平承帝乃先帝醉酒临幸惜薪司下等宫婢所生,一直不得先帝看重,由乳母抚养,十二岁上,尚且不识字,全因先帝子息稀薄,成年的儿子唯他一个,这才受封太子。
曾几何时,刘松年在景阳宫初见被封为太子的少年平承帝,一派萧瑟,陈设简陋的大殿,他穿着洗得破旧的圆领袍,笨拙地走到面前,忐忑,不安,渴望,畏惧,全都写在那双眼里,突然跪下磕头,叫了声:“先生。”
时常问询,若是自个做好学问,先帝会不会看他一眼。
也曾说,自己要做个明君。
事过境迁,白驹过隙,形容落拓的少年如愿做了帝王,可他受过的苦,却叫另一个少年再度蒙受一遭。
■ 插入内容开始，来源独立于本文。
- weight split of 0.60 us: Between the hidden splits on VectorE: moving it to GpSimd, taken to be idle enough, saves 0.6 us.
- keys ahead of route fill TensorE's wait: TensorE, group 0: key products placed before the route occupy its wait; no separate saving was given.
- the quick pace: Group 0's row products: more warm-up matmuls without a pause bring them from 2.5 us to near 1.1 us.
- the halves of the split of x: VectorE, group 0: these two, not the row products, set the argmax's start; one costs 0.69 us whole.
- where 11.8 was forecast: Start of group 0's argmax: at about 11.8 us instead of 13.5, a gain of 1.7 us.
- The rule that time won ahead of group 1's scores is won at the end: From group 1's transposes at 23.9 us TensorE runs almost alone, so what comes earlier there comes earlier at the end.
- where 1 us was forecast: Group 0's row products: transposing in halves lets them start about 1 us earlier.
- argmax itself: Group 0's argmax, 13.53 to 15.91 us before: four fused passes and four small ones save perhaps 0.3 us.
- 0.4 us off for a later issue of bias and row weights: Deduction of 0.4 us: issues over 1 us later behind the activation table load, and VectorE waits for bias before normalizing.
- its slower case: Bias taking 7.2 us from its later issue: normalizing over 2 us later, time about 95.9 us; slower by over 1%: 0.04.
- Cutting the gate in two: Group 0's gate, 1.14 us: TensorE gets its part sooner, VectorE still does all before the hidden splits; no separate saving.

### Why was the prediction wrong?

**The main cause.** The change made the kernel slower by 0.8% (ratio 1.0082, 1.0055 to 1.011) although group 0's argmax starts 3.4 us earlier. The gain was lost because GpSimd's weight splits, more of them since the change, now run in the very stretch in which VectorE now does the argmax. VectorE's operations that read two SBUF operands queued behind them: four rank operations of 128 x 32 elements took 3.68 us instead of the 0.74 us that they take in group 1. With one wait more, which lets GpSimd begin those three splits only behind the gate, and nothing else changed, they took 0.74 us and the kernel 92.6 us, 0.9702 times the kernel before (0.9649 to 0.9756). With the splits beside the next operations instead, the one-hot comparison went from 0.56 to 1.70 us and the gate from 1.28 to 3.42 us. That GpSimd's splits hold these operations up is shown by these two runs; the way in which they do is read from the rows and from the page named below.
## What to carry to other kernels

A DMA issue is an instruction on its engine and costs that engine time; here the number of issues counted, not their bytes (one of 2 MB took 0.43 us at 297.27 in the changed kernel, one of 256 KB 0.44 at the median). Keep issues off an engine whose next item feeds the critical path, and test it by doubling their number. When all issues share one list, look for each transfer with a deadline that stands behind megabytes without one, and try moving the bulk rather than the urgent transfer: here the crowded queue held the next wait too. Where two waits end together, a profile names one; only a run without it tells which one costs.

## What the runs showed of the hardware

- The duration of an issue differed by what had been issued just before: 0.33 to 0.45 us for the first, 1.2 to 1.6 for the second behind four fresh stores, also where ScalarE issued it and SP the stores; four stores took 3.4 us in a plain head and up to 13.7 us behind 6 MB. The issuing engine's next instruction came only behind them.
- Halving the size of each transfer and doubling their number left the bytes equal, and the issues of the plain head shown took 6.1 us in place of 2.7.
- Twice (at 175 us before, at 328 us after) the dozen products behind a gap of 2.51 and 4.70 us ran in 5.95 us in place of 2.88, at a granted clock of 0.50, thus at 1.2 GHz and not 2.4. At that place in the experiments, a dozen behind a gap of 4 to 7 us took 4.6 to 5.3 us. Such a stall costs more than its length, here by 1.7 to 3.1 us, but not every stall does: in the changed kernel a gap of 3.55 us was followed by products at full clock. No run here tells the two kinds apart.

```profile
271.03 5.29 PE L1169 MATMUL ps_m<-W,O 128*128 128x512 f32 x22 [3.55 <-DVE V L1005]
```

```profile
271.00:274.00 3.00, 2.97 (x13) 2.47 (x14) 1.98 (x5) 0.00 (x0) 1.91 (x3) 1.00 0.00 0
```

君君臣臣,父父子子,抵不过,人无定性啊。
刘松年出了东华门,刘家仆从见他出来,口里喊着老太爷,牵起缰绳就往他那儿赶。
待老首辅坐上马车,由御街出了内城,还未行到外城边界,马车骤然刹停,老马奋啼吁了一声。猝不及防,刘松年抱着的梁冠与笏板险些脱手滚落,不悦道:“何事!”
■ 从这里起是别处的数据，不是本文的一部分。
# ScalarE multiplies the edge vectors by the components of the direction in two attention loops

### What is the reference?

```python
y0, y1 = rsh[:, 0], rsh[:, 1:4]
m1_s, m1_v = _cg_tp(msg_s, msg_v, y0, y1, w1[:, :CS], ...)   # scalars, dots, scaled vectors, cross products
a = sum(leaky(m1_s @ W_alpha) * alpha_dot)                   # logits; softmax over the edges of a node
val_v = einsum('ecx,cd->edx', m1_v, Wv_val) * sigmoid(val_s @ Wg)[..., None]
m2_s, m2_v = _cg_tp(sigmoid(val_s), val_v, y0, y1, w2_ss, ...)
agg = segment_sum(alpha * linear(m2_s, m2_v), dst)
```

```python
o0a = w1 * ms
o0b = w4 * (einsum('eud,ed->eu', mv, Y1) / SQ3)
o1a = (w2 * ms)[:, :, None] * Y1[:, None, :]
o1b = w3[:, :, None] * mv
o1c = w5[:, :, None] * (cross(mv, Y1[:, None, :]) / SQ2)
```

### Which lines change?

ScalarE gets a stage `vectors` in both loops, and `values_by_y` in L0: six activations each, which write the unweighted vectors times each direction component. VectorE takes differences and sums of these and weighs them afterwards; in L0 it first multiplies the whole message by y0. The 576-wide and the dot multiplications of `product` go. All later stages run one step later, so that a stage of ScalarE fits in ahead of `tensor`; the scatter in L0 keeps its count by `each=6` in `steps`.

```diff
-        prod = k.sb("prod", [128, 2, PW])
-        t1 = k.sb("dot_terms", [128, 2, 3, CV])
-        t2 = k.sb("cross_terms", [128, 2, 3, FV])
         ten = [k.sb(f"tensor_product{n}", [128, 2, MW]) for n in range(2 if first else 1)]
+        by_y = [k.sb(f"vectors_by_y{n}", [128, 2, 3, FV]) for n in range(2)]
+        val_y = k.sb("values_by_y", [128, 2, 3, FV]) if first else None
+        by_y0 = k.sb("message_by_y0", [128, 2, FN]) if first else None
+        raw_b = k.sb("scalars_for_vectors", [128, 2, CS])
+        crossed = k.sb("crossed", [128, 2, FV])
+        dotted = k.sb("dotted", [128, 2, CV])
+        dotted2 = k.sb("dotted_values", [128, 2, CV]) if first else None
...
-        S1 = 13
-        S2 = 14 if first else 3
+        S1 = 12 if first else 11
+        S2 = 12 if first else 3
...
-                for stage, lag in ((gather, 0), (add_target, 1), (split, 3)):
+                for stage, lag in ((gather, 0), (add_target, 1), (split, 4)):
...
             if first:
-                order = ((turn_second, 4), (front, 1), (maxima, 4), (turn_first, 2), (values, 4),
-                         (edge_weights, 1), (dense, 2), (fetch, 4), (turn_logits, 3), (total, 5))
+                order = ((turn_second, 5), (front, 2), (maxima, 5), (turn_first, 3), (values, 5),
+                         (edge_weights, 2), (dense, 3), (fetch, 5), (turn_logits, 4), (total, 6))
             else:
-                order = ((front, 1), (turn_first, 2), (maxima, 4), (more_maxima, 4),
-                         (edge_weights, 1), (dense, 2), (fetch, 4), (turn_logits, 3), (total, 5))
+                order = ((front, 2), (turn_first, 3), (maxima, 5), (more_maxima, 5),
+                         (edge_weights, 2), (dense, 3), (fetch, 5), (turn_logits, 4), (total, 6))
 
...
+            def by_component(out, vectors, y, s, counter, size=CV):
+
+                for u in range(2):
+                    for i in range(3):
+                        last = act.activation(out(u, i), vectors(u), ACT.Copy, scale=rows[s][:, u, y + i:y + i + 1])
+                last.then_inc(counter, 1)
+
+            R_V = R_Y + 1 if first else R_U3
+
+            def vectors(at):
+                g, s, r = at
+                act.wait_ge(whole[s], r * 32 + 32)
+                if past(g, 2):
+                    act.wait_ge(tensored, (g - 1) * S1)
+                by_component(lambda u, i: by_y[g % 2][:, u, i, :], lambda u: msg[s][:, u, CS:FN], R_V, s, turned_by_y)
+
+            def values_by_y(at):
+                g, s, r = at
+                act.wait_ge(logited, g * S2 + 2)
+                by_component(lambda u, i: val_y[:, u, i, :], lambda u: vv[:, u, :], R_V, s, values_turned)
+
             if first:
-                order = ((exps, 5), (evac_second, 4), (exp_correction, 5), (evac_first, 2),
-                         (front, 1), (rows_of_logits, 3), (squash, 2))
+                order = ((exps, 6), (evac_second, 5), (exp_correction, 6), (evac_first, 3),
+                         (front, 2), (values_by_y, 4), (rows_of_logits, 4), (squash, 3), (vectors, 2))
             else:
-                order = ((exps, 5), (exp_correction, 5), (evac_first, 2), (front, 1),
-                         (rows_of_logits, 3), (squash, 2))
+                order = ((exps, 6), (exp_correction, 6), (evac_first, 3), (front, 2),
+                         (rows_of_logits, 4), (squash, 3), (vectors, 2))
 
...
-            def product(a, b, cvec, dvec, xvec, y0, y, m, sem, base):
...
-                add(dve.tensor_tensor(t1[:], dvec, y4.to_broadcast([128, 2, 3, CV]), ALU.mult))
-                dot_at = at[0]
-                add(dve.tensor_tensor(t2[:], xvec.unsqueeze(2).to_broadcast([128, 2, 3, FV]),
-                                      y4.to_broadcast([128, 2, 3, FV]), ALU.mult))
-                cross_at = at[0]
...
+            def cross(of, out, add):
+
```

仆从犹豫片刻,转身将车室门推开一道细缝,“老太爷,是长公主府的人,拦了咱们车驾。”
长公主府?
刘松年老迈,平日视物都需戴上叆叇才能看清一些,今晚灯火煌煌,来送信的人模样他虽说没看清,信上所书,福王府直讲收受贿赂,春闱舞弊几个大字,他还是看得清的。